Como evidenciaron las conversaciones telefónicas entre los implicados, no había duda alguna de la trama de corrupción en la que, para financiar al PP y sacar tajada para casa, participaban el tesorero del partido Rosendo Naseiro, el concejal popular de Valencia Salvador Palop, el diputado nacional del mismo partido Ángel Sanchís, el vicesecretario general del PP Arturo Moreno y el por entonces desconocido Eduardo Zaplana.

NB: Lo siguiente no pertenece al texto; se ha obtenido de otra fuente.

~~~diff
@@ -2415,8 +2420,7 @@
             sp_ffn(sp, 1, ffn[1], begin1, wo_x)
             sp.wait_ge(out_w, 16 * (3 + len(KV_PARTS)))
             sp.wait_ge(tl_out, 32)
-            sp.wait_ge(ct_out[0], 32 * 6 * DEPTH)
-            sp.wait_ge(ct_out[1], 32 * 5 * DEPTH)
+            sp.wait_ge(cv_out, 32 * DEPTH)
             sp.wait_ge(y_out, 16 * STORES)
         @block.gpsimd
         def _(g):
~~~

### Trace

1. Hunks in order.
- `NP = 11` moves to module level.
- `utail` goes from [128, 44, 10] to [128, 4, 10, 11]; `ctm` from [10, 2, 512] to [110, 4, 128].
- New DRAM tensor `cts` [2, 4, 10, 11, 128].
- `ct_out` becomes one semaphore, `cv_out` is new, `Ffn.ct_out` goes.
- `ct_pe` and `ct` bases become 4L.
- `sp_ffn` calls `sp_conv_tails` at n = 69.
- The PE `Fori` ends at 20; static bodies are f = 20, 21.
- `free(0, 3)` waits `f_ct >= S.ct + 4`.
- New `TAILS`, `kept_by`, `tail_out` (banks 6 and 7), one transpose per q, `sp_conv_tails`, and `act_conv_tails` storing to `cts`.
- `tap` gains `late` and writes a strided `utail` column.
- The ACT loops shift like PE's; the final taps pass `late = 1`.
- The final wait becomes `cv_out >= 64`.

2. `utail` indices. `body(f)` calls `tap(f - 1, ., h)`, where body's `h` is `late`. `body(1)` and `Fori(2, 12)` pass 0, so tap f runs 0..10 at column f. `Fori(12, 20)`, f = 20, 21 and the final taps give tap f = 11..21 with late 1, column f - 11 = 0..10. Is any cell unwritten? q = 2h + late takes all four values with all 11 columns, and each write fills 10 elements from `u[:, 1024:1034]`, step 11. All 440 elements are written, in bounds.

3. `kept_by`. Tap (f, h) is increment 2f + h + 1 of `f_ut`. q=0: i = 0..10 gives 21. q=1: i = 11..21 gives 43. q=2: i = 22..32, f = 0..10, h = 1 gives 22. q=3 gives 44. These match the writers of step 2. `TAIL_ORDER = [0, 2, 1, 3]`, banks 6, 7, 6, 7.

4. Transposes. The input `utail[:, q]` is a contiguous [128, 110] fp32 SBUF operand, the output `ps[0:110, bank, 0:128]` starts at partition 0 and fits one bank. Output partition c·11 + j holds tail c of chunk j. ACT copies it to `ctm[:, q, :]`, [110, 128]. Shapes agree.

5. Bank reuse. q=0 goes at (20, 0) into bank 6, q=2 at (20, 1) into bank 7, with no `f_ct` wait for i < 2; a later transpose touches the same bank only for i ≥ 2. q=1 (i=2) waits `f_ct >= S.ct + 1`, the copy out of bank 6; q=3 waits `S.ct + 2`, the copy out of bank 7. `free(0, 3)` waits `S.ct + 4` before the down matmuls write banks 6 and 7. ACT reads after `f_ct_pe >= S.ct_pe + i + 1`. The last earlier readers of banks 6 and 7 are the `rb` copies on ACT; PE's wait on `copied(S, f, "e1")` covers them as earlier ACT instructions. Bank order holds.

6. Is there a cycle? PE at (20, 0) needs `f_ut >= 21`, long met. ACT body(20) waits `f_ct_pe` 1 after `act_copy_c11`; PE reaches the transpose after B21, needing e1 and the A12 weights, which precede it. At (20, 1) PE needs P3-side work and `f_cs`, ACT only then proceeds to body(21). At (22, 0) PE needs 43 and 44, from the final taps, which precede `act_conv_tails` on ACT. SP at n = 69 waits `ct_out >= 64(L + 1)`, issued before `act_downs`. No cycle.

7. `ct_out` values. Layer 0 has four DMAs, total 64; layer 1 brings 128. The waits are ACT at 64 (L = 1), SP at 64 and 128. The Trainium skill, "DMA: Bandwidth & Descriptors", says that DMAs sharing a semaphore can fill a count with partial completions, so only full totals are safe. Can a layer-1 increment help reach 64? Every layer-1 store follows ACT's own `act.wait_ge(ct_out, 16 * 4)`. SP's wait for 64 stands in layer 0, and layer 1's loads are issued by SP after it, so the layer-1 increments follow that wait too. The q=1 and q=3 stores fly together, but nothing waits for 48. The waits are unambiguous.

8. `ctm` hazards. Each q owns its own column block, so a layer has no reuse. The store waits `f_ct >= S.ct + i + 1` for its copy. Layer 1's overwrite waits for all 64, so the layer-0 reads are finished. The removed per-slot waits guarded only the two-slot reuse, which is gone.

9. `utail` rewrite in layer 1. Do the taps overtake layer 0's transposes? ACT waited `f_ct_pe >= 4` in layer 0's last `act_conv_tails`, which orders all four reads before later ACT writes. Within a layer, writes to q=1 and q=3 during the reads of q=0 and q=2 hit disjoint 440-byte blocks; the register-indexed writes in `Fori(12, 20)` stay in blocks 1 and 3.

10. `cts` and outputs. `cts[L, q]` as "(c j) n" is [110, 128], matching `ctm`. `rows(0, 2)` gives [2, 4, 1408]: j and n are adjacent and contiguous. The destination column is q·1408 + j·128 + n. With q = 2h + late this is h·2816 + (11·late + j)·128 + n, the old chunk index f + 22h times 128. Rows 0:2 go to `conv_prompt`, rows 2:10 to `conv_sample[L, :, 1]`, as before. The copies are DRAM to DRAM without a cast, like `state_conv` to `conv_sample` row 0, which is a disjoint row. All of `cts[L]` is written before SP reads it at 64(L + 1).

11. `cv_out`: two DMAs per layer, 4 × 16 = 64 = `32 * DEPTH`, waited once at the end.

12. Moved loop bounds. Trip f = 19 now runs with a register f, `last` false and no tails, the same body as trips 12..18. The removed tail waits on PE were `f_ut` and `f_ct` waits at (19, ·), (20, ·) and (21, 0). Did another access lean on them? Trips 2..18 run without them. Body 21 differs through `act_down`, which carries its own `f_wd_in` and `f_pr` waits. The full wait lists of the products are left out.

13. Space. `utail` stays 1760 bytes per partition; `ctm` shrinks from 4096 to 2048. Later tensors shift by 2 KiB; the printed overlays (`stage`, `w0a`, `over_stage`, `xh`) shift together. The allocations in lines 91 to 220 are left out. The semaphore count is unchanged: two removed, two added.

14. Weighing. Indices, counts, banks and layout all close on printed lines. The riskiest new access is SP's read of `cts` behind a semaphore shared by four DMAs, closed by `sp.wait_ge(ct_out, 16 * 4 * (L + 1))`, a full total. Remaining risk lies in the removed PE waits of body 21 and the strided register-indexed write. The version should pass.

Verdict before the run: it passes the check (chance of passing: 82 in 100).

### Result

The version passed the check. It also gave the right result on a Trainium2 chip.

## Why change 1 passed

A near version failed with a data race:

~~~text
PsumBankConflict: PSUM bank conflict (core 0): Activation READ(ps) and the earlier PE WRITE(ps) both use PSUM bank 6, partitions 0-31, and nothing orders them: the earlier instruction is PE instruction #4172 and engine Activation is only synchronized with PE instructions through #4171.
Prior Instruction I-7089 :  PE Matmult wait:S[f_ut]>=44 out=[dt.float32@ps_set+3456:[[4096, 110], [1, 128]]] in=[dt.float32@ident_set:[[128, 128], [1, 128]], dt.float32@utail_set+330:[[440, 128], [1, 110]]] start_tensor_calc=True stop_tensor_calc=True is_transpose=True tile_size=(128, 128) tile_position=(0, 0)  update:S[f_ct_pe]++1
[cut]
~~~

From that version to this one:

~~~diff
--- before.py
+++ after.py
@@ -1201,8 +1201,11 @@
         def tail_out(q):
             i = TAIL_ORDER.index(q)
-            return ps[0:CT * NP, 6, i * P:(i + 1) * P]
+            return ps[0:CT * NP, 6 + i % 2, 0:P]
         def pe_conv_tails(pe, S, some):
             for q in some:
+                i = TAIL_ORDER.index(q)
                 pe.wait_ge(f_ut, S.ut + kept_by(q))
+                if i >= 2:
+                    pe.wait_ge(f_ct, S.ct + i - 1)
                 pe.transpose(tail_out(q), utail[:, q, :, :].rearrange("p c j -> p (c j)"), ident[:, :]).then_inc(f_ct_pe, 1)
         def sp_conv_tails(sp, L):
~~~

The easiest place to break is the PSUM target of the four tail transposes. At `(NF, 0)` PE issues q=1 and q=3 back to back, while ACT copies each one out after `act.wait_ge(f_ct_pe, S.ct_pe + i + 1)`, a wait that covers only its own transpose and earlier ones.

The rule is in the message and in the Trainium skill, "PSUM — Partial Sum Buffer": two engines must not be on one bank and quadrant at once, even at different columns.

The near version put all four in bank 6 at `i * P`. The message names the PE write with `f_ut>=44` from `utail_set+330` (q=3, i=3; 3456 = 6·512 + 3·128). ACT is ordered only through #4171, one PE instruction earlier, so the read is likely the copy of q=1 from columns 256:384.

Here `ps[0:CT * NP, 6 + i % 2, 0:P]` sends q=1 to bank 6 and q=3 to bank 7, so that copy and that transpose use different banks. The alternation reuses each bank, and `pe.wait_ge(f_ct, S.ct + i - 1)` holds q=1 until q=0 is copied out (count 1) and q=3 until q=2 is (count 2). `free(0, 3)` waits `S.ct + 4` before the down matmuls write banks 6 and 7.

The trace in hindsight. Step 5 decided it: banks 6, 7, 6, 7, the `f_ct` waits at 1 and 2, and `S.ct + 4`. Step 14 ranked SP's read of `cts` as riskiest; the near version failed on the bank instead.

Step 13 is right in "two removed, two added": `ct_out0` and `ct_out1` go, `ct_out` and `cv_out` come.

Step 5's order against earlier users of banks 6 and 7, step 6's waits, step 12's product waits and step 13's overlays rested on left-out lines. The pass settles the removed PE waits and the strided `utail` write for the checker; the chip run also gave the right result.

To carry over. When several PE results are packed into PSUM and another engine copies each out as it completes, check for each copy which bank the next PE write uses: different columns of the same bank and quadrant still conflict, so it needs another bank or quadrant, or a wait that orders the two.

‘El caso Naseiro se convierte en el caso Manglano’, titulaba ABC el 19 de junio de 1992 haciéndose eco de la decisión del Supremo de anular las escuchas que involucraban a los corruptos porque habían sido ordenadas en el contexto de un caso de tráfico de drogas y no de la trama descubierta casualmente a raíz de las conversaciones grabadas por orden del juez Luis Manglano. Lo importante, lo escandaloso no era el delito, sino la mala técnica jurídica utilizada para perseguirlo. La derecha mediática se alineaba con los delincuentes. El error del instructor Manglano acabó con el caso, pero el caso no acabó con Zaplana, para cuya carrera política no supuso obstáculo alguno su implicación en la trama corrupta: “Me tengo que hacer rico porque estoy arruinado”, dijo en una de sus conversaciones con Palop.

Vinieron los sarracenos…

En democracia, la viabilidad efectiva de las denuncias se sostiene en tres patas: la judicial, la mediática y la política. De hecho, no pocas veces las querellas son un fracaso judicial pero un rotundo triunfo mediático y, por tanto, político. Mónica Oltra lo sabe bien. Y dado que los puestos clave donde se decide qué juristas promocionan en su carrera están en manos de personas afines a la derecha, un juez o un fiscal tienen que pensárselo mucho antes de denunciar o abrir una causa que pueda perjudicar directamente a personas importantes del Partido Popular. El juez Ricardo de Prada lo sabe bien. 

Es obvio que la derecha cuenta con más jueces, fiscales, abogados y periodistas que simpatizan con su causa; si son o no mejores y más listos que los que simpatizan con la izquierda es difícil saberlo, puesto que siempre cabrá sospechar que las victorias de aquellos bien pudieran obedecer, como adivinó el clásico, al mero hecho de ser más numerosos: ‘Vinieron los sarracenos/ y nos molieron a palos,/ que Dios ayuda a los malos/ cuando son más que los buenos’.